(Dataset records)
<<<<

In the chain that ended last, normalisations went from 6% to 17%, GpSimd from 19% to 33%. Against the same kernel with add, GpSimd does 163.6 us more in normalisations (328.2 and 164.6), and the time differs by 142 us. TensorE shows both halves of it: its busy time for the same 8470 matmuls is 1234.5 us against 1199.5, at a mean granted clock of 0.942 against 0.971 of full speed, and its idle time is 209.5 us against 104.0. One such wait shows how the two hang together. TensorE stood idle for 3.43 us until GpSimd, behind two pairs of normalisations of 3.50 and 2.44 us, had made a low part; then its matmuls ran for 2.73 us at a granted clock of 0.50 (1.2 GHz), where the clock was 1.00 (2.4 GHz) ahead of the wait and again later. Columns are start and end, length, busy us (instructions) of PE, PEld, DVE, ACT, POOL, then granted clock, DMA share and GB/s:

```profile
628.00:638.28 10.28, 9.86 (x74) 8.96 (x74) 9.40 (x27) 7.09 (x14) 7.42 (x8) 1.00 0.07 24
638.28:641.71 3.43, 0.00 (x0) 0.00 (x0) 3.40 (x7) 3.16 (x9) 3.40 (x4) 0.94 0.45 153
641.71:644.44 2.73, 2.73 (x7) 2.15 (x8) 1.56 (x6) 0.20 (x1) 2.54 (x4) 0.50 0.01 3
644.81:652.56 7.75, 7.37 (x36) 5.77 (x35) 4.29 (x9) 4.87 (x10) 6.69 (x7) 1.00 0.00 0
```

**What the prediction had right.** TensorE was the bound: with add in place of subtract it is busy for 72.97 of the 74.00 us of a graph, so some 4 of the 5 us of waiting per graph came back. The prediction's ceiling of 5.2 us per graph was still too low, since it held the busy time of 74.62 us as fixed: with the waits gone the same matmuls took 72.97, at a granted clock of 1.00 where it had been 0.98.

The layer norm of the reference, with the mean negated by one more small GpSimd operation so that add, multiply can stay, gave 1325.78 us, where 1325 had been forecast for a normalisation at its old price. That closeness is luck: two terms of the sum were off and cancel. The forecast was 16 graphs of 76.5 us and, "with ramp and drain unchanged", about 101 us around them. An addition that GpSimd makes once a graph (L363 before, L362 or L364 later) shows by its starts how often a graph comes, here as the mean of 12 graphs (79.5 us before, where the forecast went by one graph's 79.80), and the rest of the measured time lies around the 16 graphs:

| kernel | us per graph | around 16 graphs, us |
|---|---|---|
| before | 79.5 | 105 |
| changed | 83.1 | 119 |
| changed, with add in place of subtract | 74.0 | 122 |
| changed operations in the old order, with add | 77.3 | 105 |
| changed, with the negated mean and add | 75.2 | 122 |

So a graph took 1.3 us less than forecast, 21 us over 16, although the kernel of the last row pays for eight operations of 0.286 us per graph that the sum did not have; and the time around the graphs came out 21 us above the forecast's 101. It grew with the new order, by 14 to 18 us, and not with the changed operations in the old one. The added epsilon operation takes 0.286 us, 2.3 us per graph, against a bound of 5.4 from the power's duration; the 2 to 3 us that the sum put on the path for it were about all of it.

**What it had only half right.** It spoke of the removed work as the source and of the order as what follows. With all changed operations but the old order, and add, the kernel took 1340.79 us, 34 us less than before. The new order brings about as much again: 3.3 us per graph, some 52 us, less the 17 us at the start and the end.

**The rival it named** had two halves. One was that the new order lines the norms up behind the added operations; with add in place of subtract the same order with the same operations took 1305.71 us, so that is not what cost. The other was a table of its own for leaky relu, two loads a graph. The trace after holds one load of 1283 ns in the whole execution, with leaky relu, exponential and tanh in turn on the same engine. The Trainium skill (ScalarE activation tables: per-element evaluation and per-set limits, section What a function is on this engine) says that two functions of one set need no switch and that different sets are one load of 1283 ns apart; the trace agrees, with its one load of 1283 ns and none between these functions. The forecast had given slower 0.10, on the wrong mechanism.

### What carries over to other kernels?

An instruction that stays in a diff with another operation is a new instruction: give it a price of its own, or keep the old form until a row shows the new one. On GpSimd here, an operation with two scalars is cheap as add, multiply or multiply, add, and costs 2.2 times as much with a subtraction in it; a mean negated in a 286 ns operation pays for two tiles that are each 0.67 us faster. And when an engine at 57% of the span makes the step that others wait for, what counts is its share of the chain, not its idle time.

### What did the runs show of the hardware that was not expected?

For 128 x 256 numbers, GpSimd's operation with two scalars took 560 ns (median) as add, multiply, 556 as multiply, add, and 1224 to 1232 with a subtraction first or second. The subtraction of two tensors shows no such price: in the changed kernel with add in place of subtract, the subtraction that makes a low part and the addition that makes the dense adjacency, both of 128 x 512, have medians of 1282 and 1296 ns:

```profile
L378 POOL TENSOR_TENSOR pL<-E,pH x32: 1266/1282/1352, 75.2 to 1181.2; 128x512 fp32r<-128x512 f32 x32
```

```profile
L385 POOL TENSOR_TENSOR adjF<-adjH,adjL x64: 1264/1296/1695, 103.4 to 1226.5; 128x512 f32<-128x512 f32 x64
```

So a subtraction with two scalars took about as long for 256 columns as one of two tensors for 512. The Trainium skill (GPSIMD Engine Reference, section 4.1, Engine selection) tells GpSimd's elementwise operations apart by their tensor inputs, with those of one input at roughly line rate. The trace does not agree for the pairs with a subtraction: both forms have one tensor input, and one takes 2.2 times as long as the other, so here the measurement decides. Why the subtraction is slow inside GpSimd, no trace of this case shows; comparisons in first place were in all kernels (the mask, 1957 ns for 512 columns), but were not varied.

>>>>
<<<<

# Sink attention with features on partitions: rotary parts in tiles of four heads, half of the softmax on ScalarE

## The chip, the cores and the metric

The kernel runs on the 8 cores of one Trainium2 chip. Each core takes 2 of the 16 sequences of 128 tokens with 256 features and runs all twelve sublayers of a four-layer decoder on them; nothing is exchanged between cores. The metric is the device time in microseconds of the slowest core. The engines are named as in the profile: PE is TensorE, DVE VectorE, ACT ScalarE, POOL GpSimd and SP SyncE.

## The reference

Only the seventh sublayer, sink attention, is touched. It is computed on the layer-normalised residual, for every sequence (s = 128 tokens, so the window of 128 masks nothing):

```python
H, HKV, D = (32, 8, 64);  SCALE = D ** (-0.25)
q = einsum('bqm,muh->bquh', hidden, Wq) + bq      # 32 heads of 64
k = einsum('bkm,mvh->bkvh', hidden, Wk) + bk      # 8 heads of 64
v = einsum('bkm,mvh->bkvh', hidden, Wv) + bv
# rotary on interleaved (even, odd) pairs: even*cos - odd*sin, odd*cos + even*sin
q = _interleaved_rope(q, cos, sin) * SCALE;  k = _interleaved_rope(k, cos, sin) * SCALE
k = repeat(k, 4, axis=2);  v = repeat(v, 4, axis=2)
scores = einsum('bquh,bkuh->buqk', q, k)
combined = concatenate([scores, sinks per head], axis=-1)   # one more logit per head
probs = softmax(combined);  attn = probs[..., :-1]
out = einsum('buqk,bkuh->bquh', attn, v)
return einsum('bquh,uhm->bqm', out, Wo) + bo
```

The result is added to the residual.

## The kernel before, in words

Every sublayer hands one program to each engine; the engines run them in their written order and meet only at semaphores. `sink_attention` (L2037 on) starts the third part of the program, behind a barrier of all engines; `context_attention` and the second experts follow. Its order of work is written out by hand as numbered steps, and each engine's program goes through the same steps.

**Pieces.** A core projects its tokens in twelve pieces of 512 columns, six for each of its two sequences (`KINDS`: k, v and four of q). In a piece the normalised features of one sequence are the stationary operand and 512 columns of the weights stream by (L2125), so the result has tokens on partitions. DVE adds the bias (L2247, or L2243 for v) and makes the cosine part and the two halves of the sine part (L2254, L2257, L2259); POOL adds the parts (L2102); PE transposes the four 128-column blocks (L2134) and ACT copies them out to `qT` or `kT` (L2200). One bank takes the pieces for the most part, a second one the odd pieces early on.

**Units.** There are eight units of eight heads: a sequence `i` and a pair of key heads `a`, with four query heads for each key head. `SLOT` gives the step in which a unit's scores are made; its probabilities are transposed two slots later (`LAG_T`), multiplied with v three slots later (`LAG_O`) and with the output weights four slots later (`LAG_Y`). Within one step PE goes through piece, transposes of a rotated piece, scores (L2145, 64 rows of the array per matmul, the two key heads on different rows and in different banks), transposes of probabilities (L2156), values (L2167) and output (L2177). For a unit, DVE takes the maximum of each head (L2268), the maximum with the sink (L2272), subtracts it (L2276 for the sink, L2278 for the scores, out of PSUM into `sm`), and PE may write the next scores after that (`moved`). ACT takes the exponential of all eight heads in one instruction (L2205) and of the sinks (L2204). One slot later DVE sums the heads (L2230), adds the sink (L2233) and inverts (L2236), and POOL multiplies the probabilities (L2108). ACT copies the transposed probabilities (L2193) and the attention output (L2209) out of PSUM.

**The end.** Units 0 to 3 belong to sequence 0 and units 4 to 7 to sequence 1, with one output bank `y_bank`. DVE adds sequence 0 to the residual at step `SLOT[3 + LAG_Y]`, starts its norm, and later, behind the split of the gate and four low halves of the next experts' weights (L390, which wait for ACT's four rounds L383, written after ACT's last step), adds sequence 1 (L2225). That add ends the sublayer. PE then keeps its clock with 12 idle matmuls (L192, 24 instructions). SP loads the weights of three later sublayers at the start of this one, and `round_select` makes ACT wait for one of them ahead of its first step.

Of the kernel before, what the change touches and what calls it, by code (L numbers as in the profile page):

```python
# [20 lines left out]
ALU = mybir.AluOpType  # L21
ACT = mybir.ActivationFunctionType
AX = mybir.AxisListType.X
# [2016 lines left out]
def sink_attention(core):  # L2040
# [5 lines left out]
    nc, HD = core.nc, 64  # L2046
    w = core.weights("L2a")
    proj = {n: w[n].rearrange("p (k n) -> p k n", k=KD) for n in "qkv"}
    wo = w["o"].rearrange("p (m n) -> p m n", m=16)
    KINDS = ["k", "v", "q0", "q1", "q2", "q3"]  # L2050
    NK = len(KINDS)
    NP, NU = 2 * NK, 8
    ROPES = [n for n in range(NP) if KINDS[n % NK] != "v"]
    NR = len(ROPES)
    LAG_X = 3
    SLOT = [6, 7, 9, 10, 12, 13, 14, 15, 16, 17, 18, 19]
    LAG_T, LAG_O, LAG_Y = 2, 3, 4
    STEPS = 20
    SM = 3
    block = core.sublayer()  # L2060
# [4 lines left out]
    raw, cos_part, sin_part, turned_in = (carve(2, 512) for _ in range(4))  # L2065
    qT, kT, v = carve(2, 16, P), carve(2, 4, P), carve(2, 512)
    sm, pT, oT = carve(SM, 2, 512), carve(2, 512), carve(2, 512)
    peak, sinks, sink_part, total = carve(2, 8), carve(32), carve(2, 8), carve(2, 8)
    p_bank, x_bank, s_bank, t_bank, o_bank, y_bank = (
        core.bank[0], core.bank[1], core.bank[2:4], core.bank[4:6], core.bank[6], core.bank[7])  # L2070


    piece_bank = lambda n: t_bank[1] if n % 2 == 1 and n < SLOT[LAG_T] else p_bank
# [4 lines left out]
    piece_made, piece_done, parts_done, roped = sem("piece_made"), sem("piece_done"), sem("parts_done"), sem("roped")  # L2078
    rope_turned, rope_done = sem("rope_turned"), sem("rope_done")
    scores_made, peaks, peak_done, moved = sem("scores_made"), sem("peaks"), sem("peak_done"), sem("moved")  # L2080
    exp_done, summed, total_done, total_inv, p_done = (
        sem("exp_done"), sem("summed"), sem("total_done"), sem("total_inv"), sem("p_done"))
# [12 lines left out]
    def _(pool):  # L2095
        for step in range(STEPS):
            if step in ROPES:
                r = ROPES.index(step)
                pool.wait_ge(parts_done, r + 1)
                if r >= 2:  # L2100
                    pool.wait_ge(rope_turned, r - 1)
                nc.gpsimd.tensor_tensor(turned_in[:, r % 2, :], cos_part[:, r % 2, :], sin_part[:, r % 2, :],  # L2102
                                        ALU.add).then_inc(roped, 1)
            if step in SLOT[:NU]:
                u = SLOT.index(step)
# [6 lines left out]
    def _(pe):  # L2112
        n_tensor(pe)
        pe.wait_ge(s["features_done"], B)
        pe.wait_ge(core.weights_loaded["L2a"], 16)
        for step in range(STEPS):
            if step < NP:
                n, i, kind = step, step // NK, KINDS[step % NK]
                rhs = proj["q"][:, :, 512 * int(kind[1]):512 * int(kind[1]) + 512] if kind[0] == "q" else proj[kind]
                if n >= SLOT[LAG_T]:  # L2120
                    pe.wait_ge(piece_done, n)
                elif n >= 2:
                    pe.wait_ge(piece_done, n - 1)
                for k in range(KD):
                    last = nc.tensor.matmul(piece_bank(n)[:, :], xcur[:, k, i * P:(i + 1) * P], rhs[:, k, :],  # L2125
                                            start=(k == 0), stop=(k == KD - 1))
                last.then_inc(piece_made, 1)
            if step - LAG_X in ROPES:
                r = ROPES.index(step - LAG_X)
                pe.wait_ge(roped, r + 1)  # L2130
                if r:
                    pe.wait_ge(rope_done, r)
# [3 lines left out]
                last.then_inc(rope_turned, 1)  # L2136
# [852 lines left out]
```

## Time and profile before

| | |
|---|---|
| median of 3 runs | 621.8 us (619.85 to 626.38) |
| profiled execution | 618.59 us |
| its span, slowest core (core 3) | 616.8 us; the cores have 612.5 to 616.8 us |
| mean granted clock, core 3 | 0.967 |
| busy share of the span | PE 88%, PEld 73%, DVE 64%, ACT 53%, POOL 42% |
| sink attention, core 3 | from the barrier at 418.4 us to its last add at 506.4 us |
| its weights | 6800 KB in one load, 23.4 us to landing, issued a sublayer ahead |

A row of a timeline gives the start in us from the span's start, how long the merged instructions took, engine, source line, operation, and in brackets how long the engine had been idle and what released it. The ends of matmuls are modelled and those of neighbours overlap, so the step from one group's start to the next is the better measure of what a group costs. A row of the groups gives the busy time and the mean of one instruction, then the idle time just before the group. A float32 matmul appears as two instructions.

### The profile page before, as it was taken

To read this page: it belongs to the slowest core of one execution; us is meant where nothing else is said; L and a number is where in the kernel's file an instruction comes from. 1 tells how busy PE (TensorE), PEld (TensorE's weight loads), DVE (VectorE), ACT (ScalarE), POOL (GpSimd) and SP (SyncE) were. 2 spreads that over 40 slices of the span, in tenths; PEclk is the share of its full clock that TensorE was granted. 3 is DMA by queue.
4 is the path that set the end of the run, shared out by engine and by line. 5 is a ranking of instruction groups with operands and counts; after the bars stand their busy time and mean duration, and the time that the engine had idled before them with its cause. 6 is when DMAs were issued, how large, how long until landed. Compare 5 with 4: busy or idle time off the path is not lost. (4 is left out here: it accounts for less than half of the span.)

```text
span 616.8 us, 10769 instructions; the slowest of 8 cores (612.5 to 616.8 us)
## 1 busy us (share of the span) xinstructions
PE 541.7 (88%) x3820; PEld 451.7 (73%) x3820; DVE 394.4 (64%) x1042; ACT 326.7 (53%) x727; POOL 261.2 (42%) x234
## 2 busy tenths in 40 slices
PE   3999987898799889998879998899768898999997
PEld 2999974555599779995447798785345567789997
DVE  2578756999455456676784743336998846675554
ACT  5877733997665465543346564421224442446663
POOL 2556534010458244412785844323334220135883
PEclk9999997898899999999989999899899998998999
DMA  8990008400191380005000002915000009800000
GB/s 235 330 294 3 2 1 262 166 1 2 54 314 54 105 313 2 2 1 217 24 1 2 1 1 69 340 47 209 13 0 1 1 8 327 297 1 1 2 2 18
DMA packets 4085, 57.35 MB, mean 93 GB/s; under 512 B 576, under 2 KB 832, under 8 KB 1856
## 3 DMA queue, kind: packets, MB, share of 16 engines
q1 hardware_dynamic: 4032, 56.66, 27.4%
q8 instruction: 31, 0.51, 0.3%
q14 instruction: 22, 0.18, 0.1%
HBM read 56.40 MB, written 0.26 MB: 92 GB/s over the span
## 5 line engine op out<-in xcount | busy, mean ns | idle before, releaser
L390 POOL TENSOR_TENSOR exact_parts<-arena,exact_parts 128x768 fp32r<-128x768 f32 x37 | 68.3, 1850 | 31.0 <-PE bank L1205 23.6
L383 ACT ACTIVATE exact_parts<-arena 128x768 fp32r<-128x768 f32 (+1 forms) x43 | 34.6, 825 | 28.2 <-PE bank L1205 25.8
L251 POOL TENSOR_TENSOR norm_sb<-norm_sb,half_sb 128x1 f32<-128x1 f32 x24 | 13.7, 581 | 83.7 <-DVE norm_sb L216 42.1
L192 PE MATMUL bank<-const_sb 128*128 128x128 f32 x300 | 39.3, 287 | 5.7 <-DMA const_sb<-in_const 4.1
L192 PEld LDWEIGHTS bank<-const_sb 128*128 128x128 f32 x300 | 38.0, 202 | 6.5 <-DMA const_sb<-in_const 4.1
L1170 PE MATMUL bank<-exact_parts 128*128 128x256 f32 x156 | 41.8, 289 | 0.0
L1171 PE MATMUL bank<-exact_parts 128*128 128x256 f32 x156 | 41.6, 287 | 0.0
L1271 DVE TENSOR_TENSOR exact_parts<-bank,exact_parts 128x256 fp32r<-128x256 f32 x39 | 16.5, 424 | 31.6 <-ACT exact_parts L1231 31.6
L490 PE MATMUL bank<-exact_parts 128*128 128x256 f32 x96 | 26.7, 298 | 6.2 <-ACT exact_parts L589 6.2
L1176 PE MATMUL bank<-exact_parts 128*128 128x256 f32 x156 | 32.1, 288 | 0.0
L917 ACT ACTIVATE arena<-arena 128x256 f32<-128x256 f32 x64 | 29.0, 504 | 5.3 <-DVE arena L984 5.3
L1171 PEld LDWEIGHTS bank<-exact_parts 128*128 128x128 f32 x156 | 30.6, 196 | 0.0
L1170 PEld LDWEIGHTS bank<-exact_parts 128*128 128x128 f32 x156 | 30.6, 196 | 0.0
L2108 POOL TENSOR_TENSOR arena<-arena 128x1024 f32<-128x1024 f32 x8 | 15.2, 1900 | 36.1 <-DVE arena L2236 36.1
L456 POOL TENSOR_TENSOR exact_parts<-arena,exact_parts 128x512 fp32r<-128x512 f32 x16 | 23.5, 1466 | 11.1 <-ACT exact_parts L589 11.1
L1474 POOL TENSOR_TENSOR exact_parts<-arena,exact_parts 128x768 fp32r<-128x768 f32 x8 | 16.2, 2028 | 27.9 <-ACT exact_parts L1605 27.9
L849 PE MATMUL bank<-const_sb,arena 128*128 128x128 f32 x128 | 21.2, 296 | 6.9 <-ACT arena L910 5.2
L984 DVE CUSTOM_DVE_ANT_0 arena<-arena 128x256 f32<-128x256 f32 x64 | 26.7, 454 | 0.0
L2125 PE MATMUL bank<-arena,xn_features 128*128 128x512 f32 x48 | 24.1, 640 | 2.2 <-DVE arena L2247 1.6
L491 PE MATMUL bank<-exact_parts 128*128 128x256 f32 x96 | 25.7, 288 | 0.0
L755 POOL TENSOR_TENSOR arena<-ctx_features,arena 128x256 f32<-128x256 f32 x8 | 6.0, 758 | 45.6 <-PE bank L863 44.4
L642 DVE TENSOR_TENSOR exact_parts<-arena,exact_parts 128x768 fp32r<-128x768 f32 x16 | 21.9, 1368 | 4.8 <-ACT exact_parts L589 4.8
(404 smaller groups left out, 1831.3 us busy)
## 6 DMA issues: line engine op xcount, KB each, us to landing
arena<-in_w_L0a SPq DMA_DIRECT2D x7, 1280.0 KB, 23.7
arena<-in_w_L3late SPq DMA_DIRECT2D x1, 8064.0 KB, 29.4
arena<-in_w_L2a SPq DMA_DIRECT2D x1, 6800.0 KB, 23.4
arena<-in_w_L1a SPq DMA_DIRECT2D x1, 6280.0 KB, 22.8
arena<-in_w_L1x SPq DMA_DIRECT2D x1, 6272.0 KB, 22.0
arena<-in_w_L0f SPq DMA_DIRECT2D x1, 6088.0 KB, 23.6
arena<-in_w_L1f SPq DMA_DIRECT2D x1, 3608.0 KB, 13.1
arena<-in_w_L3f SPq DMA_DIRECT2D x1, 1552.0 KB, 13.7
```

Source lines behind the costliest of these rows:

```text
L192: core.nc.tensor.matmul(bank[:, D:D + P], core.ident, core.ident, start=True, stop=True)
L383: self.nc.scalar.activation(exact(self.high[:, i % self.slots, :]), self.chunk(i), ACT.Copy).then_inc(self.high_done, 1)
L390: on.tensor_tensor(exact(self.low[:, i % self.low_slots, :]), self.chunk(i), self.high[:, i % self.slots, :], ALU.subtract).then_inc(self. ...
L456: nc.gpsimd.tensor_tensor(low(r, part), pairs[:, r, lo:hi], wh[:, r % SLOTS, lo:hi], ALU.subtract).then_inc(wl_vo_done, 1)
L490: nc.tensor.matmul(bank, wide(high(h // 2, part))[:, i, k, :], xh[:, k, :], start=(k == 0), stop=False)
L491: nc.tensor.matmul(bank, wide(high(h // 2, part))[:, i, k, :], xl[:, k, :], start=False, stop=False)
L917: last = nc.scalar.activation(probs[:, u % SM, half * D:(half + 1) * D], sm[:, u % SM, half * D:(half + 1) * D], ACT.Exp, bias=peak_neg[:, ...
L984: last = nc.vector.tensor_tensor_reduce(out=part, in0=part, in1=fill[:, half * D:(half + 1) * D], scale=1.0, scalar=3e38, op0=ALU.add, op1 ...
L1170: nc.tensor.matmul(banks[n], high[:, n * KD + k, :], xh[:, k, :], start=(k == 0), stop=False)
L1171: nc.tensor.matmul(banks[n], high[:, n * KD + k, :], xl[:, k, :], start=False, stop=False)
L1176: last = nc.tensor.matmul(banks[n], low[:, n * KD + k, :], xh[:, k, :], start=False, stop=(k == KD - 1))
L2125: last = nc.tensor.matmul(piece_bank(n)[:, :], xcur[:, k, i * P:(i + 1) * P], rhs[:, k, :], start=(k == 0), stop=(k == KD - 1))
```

>>>>

Your instructions :: Could you find every line in the records above that has the string "carve" and copy it?

The completed task ::
    raw, cos_part, sin_part, turned_in = (carve(2, 512) for _ in range(4))  # L2065
    qT, kT, v = carve(2, 16, P), carve(2, 4, P), carve(2, 512)
    sm, pT, oT = carve(SM, 2, 512), carve(2, 512), carve(2, 512)
    peak, sinks, sink_part, total = carve(2, 8), carve(32), carve(2, 8), carve(2, 8)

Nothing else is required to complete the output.